Could you print every record below exactly as written?

(Stored records)
****
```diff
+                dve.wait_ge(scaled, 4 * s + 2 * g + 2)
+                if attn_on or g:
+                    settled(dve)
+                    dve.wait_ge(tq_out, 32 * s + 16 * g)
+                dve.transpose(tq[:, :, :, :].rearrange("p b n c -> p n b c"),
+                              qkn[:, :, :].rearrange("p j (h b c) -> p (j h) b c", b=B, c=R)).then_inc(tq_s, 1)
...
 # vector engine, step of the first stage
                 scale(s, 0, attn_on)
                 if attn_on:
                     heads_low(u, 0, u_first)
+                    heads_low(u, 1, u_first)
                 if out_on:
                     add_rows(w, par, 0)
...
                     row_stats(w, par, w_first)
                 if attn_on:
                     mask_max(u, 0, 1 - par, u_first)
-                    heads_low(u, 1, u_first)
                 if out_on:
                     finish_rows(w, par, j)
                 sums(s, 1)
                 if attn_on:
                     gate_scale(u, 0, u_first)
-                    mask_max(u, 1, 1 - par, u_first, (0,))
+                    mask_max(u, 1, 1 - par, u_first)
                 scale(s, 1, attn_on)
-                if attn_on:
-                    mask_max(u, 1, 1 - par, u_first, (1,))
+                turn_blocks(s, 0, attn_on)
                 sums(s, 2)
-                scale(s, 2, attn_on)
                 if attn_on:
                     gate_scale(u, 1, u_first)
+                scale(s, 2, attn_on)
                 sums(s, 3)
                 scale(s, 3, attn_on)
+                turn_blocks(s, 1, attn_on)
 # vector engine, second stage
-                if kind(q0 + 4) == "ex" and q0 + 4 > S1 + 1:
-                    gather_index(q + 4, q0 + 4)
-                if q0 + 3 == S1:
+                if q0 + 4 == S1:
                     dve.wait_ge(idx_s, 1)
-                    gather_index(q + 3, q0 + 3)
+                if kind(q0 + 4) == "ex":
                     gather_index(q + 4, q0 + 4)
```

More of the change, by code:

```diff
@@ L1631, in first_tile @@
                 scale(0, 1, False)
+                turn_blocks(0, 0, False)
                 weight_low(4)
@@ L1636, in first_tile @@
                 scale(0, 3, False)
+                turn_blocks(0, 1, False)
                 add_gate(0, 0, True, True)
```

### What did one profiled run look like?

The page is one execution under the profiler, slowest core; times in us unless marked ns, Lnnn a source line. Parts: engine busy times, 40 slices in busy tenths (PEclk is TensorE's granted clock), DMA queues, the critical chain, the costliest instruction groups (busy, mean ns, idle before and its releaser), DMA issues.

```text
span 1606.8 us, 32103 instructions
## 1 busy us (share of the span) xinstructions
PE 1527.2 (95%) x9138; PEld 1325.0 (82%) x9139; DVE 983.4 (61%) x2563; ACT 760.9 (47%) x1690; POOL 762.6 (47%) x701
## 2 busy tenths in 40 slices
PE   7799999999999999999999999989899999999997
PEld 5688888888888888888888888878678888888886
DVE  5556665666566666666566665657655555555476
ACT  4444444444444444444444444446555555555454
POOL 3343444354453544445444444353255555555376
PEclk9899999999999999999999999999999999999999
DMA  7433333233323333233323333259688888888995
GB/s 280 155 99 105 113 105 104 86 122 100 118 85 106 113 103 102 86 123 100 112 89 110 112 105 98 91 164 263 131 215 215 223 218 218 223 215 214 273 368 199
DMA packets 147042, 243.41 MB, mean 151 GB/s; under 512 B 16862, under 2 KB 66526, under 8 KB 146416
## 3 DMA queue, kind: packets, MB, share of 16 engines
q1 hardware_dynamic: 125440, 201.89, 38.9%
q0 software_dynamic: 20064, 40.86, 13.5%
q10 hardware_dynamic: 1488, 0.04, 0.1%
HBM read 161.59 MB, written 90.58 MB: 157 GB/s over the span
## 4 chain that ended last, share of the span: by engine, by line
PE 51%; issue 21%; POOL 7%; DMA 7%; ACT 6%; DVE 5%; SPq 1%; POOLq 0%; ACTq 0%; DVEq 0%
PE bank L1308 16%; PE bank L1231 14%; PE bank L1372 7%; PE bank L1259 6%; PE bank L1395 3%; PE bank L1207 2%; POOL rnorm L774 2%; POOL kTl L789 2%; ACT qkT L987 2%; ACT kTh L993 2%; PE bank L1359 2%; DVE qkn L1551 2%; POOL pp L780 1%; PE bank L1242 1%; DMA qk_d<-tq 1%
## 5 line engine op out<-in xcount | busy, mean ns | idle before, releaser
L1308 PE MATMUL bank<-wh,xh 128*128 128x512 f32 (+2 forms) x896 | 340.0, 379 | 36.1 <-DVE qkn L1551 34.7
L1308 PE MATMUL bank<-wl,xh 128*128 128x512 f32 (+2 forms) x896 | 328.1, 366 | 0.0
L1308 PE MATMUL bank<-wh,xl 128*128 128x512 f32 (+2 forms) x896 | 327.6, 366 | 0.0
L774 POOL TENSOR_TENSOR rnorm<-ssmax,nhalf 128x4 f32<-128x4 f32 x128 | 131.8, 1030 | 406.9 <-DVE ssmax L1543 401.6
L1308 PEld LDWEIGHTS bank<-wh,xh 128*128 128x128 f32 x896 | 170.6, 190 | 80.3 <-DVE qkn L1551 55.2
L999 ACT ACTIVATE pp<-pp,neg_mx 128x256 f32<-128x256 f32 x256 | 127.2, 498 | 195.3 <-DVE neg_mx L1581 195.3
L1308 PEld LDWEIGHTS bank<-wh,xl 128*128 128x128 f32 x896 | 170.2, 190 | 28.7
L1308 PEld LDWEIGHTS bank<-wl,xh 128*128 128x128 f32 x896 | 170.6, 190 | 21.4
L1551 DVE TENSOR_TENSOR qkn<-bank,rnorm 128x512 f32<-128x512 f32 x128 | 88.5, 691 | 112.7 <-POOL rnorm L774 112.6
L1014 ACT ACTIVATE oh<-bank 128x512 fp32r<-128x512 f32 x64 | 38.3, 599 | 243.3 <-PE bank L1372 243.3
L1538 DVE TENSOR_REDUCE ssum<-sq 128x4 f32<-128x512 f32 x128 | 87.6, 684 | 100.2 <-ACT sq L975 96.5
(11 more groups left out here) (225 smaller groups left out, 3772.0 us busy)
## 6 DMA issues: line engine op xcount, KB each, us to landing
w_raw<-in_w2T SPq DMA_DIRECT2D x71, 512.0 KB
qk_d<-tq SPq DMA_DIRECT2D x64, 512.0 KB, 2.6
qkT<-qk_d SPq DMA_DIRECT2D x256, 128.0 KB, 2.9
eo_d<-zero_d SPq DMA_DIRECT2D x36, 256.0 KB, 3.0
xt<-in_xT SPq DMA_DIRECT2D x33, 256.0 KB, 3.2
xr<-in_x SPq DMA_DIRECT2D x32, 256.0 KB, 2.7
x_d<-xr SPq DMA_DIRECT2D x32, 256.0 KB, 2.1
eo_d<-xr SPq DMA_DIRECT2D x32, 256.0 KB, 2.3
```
****
→ Task answer:
```diff
+                dve.wait_ge(scaled, 4 * s + 2 * g + 2)
+                if attn_on or g:
+                    settled(dve)
+                    dve.wait_ge(tq_out, 32 * s + 16 * g)
+                dve.transpose(tq[:, :, :, :].rearrange("p b n c -> p n b c"),
+                              qkn[:, :, :].rearrange("p j (h b c) -> p (j h) b c", b=B, c=R)).then_inc(tq_s, 1)
...
 # vector engine, step of the first stage
                 scale(s, 0, attn_on)
                 if attn_on:
                     heads_low(u, 0, u_first)
+                    heads_low(u, 1, u_first)
                 if out_on:
                     add_rows(w, par, 0)
...
                     row_stats(w, par, w_first)
                 if attn_on:
                     mask_max(u, 0, 1 - par, u_first)
-                    heads_low(u, 1, u_first)
                 if out_on:
                     finish_rows(w, par, j)
                 sums(s, 1)
                 if attn_on:
                     gate_scale(u, 0, u_first)
-                    mask_max(u, 1, 1 - par, u_first, (0,))
+                    mask_max(u, 1, 1 - par, u_first)
                 scale(s, 1, attn_on)
-                if attn_on:
-                    mask_max(u, 1, 1 - par, u_first, (1,))
+                turn_blocks(s, 0, attn_on)
                 sums(s, 2)
-                scale(s, 2, attn_on)
                 if attn_on:
                     gate_scale(u, 1, u_first)
+                scale(s, 2, attn_on)
                 sums(s, 3)
                 scale(s, 3, attn_on)
+                turn_blocks(s, 1, attn_on)
 # vector engine, second stage
-                if kind(q0 + 4) == "ex" and q0 + 4 > S1 + 1:
-                    gather_index(q + 4, q0 + 4)
-                if q0 + 3 == S1:
+                if q0 + 4 == S1:
                     dve.wait_ge(idx_s, 1)
-                    gather_index(q + 3, q0 + 3)
+                if kind(q0 + 4) == "ex":
                     gather_index(q + 4, q0 + 4)
```

More of the change, by code:

```diff
@@ L1631, in first_tile @@
                 scale(0, 1, False)
+                turn_blocks(0, 0, False)
                 weight_low(4)
@@ L1636, in first_tile @@
                 scale(0, 3, False)
+                turn_blocks(0, 1, False)
                 add_gate(0, 0, True, True)
```

### What did one profiled run look like?

The page is one execution under the profiler, slowest core; times in us unless marked ns, Lnnn a source line. Parts: engine busy times, 40 slices in busy tenths (PEclk is TensorE's granted clock), DMA queues, the critical chain, the costliest instruction groups (busy, mean ns, idle before and its releaser), DMA issues.

```text
span 1606.8 us, 32103 instructions
## 1 busy us (share of the span) xinstructions
PE 1527.2 (95%) x9138; PEld 1325.0 (82%) x9139; DVE 983.4 (61%) x2563; ACT 760.9 (47%) x1690; POOL 762.6 (47%) x701
## 2 busy tenths in 40 slices
PE   7799999999999999999999999989899999999997
PEld 5688888888888888888888888878678888888886
DVE  5556665666566666666566665657655555555476
ACT  4444444444444444444444444446555555555454
POOL 3343444354453544445444444353255555555376
PEclk9899999999999999999999999999999999999999
DMA  7433333233323333233323333259688888888995
GB/s 280 155 99 105 113 105 104 86 122 100 118 85 106 113 103 102 86 123 100 112 89 110 112 105 98 91 164 263 131 215 215 223 218 218 223 215 214 273 368 199
DMA packets 147042, 243.41 MB, mean 151 GB/s; under 512 B 16862, under 2 KB 66526, under 8 KB 146416
## 3 DMA queue, kind: packets, MB, share of 16 engines
q1 hardware_dynamic: 125440, 201.89, 38.9%
q0 software_dynamic: 20064, 40.86, 13.5%
q10 hardware_dynamic: 1488, 0.04, 0.1%
HBM read 161.59 MB, written 90.58 MB: 157 GB/s over the span
## 4 chain that ended last, share of the span: by engine, by line
PE 51%; issue 21%; POOL 7%; DMA 7%; ACT 6%; DVE 5%; SPq 1%; POOLq 0%; ACTq 0%; DVEq 0%
PE bank L1308 16%; PE bank L1231 14%; PE bank L1372 7%; PE bank L1259 6%; PE bank L1395 3%; PE bank L1207 2%; POOL rnorm L774 2%; POOL kTl L789 2%; ACT qkT L987 2%; ACT kTh L993 2%; PE bank L1359 2%; DVE qkn L1551 2%; POOL pp L780 1%; PE bank L1242 1%; DMA qk_d<-tq 1%
## 5 line engine op out<-in xcount | busy, mean ns | idle before, releaser
L1308 PE MATMUL bank<-wh,xh 128*128 128x512 f32 (+2 forms) x896 | 340.0, 379 | 36.1 <-DVE qkn L1551 34.7
L1308 PE MATMUL bank<-wl,xh 128*128 128x512 f32 (+2 forms) x896 | 328.1, 366 | 0.0
L1308 PE MATMUL bank<-wh,xl 128*128 128x512 f32 (+2 forms) x896 | 327.6, 366 | 0.0
L774 POOL TENSOR_TENSOR rnorm<-ssmax,nhalf 128x4 f32<-128x4 f32 x128 | 131.8, 1030 | 406.9 <-DVE ssmax L1543 401.6
L1308 PEld LDWEIGHTS bank<-wh,xh 128*128 128x128 f32 x896 | 170.6, 190 | 80.3 <-DVE qkn L1551 55.2
L999 ACT ACTIVATE pp<-pp,neg_mx 128x256 f32<-128x256 f32 x256 | 127.2, 498 | 195.3 <-DVE neg_mx L1581 195.3
L1308 PEld LDWEIGHTS bank<-wh,xl 128*128 128x128 f32 x896 | 170.2, 190 | 28.7
L1308 PEld LDWEIGHTS bank<-wl,xh 128*128 128x128 f32 x896 | 170.6, 190 | 21.4
L1551 DVE TENSOR_TENSOR qkn<-bank,rnorm 128x512 f32<-128x512 f32 x128 | 88.5, 691 | 112.7 <-POOL rnorm L774 112.6
L1014 ACT ACTIVATE oh<-bank 128x512 fp32r<-128x512 f32 x64 | 38.3, 599 | 243.3 <-PE bank L1372 243.3
L1538 DVE TENSOR_REDUCE ssum<-sq 128x4 f32<-128x512 f32 x128 | 87.6, 684 | 100.2 <-ACT sq L975 96.5
(11 more groups left out here) (225 smaller groups left out, 3772.0 us busy)
## 6 DMA issues: line engine op xcount, KB each, us to landing
w_raw<-in_w2T SPq DMA_DIRECT2D x71, 512.0 KB
qk_d<-tq SPq DMA_DIRECT2D x64, 512.0 KB, 2.6
qkT<-qk_d SPq DMA_DIRECT2D x256, 128.0 KB, 2.9
eo_d<-zero_d SPq DMA_DIRECT2D x36, 256.0 KB, 3.0
xt<-in_xT SPq DMA_DIRECT2D x33, 256.0 KB, 3.2
xr<-in_x SPq DMA_DIRECT2D x32, 256.0 KB, 2.7
x_d<-xr SPq DMA_DIRECT2D x32, 256.0 KB, 2.1
eo_d<-xr SPq DMA_DIRECT2D x32, 256.0 KB, 2.3
```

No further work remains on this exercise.